= PROMPT =
Take the data below and filter it for lines containing the word "full"; show each line found.

-*-

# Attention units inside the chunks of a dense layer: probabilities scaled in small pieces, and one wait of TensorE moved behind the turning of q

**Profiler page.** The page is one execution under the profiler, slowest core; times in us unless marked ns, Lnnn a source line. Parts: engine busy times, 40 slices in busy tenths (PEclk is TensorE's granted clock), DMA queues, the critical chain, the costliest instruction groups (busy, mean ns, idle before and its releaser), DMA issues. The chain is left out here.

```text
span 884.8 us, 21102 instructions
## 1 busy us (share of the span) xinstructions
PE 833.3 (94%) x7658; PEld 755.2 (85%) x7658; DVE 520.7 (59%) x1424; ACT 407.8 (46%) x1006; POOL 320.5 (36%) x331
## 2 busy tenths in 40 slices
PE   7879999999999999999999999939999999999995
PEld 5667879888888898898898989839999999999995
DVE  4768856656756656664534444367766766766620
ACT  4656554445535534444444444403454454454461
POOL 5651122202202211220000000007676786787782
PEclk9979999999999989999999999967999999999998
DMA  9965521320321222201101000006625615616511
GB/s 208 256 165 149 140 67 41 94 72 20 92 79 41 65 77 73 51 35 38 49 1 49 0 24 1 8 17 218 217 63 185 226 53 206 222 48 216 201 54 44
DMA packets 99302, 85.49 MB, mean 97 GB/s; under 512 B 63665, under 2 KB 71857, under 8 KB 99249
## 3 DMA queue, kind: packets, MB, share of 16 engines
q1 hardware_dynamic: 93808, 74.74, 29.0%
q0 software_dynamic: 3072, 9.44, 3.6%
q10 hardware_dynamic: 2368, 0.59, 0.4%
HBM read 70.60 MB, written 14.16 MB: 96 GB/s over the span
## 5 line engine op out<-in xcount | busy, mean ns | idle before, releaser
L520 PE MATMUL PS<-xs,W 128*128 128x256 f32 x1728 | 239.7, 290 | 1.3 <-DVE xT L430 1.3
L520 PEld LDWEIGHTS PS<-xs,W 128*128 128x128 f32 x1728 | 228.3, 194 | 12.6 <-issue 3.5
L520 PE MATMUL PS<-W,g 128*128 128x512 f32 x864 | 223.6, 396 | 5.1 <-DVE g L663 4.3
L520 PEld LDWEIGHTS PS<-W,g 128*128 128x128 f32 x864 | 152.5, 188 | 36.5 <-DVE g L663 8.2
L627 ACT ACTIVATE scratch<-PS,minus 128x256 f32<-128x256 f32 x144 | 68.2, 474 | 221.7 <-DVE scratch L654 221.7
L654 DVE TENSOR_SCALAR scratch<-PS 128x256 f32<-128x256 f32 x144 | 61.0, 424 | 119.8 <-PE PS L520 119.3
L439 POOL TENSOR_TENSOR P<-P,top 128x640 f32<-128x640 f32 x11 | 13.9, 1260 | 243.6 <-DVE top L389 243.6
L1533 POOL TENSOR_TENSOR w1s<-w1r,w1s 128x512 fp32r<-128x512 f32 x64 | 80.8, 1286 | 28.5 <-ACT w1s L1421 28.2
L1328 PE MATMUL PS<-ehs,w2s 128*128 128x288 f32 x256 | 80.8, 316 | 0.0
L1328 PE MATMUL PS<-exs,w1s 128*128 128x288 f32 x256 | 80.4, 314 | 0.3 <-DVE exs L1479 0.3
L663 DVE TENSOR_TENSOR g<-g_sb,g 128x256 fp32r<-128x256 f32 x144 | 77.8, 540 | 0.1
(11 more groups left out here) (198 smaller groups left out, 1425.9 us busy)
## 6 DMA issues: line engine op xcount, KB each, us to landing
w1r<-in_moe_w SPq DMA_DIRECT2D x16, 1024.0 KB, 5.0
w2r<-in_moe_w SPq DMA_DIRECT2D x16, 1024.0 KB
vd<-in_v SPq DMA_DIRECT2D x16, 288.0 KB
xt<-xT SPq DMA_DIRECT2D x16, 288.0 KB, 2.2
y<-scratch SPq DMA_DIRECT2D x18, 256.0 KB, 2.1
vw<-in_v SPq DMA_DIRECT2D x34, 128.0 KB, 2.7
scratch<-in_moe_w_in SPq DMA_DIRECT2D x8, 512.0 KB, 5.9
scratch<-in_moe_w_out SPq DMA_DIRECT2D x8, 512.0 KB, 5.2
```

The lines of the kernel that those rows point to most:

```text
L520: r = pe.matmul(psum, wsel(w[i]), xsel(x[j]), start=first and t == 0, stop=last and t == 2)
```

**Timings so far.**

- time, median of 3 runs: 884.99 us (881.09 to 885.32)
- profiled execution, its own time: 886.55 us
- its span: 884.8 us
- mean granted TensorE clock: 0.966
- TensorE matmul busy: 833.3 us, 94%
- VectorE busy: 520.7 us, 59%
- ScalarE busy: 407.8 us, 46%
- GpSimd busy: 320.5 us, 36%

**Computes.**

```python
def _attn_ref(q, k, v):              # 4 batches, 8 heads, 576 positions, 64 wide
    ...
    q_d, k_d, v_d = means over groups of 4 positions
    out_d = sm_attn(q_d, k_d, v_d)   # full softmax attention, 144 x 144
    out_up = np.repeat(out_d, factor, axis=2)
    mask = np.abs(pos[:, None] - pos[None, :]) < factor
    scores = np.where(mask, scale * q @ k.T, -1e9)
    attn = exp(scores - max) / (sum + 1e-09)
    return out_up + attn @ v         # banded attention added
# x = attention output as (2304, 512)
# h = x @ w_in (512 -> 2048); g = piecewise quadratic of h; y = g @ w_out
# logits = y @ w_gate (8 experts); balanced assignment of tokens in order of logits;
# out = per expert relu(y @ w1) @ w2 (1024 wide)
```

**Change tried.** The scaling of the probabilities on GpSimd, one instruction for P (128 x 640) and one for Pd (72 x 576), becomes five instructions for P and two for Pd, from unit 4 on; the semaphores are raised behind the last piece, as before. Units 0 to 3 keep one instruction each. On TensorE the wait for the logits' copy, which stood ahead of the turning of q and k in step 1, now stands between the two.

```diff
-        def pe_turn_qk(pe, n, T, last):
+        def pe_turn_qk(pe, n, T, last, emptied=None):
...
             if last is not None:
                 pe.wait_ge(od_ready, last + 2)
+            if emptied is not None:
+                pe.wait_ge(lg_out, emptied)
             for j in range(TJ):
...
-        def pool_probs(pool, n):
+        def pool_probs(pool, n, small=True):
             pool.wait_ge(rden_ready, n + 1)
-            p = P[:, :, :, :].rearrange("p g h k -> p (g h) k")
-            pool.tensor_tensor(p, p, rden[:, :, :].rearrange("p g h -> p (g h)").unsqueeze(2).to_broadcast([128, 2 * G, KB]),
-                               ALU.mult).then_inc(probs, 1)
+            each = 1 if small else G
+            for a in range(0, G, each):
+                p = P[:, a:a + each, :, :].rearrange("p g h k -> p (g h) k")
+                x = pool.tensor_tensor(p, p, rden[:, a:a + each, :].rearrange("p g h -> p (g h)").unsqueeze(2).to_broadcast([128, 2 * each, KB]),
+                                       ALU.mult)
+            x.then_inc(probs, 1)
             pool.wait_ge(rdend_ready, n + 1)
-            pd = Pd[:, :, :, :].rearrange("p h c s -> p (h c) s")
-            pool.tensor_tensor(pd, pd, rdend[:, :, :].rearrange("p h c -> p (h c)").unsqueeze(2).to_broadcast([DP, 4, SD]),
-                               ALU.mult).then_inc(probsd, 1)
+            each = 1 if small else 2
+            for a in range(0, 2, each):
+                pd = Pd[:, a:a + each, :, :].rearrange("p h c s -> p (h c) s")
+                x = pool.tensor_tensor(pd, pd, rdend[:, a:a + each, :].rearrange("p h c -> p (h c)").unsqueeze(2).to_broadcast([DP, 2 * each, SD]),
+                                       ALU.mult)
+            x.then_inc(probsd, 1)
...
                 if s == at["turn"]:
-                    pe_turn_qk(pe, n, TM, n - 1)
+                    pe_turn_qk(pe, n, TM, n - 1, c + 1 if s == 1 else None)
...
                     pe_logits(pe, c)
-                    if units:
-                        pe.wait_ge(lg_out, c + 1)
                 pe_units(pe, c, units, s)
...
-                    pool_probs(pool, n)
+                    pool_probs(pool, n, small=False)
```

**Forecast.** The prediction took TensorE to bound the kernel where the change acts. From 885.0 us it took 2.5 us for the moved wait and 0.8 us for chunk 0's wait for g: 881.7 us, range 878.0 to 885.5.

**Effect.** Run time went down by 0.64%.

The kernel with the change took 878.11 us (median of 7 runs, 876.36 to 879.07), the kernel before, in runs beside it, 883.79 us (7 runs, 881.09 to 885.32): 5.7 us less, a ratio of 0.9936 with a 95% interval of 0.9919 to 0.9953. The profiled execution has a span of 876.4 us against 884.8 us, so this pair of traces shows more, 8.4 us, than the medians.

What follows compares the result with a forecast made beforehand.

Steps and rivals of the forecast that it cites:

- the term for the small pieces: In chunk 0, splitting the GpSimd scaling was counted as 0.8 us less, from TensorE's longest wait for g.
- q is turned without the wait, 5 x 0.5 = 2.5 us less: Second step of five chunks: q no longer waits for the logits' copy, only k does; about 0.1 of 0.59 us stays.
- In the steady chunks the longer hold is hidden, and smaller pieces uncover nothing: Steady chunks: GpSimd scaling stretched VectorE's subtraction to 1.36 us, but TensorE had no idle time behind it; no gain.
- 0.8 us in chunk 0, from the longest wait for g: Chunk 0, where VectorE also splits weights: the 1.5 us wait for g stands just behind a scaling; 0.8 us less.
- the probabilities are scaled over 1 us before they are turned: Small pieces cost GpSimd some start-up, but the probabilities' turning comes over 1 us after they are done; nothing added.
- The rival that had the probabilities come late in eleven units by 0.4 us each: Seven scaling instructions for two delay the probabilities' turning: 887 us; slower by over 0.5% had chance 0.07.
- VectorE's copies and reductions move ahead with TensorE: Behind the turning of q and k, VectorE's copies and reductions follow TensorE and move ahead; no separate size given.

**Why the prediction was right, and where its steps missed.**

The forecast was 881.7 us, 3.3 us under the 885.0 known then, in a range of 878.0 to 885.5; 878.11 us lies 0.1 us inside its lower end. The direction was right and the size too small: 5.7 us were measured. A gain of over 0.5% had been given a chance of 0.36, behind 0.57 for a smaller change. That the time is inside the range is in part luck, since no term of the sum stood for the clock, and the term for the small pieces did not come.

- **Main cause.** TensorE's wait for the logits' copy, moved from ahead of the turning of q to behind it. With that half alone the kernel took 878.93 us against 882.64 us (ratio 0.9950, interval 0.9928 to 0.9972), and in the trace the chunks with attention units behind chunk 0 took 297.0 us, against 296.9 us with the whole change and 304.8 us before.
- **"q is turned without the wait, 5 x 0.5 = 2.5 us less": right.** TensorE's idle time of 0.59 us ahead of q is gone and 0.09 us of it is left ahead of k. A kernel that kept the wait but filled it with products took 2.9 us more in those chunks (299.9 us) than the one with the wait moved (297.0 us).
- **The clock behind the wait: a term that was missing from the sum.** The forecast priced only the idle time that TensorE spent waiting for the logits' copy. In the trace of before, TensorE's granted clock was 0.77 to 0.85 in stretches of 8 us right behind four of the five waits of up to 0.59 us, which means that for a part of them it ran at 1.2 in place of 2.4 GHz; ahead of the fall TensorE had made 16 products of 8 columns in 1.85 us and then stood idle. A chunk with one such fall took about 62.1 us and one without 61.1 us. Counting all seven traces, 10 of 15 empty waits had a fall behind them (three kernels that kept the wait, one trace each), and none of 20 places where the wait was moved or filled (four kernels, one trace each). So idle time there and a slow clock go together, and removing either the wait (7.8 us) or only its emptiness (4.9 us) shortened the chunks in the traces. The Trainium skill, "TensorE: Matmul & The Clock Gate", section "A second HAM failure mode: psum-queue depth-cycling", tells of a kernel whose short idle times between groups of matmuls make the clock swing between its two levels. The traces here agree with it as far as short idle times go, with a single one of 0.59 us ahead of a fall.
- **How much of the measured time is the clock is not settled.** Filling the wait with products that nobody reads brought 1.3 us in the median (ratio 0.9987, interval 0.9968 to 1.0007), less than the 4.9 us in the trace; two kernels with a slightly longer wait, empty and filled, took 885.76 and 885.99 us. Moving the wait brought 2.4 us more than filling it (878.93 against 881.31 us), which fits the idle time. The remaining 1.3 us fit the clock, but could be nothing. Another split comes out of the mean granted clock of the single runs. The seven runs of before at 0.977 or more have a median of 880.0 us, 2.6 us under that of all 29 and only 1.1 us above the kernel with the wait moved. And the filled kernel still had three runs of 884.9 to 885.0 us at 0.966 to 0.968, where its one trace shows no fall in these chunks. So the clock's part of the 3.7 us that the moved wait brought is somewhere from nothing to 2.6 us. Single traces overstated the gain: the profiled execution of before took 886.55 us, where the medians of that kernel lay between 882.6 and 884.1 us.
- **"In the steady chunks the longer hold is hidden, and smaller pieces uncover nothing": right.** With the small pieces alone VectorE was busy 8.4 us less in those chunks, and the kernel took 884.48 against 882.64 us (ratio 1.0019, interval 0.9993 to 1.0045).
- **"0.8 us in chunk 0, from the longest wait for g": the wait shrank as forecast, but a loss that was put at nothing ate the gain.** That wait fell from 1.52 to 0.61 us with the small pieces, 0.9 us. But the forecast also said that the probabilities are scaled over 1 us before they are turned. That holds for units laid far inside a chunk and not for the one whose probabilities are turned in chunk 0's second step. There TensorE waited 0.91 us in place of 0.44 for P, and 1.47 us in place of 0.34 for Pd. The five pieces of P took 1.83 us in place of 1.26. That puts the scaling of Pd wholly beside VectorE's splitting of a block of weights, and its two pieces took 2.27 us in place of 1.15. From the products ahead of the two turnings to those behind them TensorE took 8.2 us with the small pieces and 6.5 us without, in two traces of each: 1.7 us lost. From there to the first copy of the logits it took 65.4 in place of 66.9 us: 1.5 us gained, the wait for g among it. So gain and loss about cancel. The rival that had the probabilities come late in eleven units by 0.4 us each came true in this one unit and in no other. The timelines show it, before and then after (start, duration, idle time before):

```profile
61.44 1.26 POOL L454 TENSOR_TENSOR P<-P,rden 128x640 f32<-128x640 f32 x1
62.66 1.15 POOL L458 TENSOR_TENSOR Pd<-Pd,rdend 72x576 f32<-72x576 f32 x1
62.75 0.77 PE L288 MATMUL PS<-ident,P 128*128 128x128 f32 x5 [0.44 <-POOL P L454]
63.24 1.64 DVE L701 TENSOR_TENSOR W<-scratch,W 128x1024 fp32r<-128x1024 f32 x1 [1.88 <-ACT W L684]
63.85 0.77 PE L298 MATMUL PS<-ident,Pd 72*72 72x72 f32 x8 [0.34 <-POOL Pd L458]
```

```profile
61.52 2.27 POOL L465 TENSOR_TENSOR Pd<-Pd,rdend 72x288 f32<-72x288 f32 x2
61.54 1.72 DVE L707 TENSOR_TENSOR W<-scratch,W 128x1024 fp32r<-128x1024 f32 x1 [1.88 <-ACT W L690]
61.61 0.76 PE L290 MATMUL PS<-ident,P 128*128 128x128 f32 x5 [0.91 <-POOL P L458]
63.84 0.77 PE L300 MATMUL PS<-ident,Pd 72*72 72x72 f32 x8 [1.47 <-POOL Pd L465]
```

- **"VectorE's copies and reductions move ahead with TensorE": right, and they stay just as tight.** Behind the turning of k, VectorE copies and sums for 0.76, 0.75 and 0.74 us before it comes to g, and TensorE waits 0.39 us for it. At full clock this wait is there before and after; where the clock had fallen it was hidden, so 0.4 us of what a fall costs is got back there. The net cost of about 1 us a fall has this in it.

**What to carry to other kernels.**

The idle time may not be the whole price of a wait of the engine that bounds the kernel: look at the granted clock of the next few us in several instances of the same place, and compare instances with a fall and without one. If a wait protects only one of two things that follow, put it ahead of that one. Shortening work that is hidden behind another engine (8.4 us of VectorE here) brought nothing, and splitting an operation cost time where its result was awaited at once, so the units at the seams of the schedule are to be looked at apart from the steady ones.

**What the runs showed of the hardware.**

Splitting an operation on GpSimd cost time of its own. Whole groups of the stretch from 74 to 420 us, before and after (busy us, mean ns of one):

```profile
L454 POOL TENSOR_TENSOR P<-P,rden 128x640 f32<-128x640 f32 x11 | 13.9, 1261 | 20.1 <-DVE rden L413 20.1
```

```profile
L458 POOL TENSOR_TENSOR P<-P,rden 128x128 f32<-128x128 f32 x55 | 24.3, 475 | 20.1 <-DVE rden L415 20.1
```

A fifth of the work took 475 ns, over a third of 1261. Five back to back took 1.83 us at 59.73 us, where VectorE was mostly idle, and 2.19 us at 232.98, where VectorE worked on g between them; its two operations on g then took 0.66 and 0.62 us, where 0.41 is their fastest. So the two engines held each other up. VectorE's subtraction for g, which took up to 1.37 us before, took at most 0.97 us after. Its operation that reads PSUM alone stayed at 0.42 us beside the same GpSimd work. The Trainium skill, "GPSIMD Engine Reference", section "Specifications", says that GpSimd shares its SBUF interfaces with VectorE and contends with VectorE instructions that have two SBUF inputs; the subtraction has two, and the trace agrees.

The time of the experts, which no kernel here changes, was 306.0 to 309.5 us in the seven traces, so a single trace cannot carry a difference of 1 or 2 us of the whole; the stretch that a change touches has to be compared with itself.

-*-

= EXPECTED ANSWER =
    out_d = sm_attn(q_d, k_d, v_d)   # full softmax attention, 144 x 144
- **"VectorE's copies and reductions move ahead with TensorE": right, and they stay just as tight.** Behind the turning of k, VectorE copies and sums for 0.76, 0.75 and 0.74 us before it comes to g, and TensorE waits 0.39 us for it. At full clock this wait is there before and after; where the clock had fallen it was hidden, so 0.4 us of what a fall costs is got back there. The net cost of about 1 us a fall has this in it.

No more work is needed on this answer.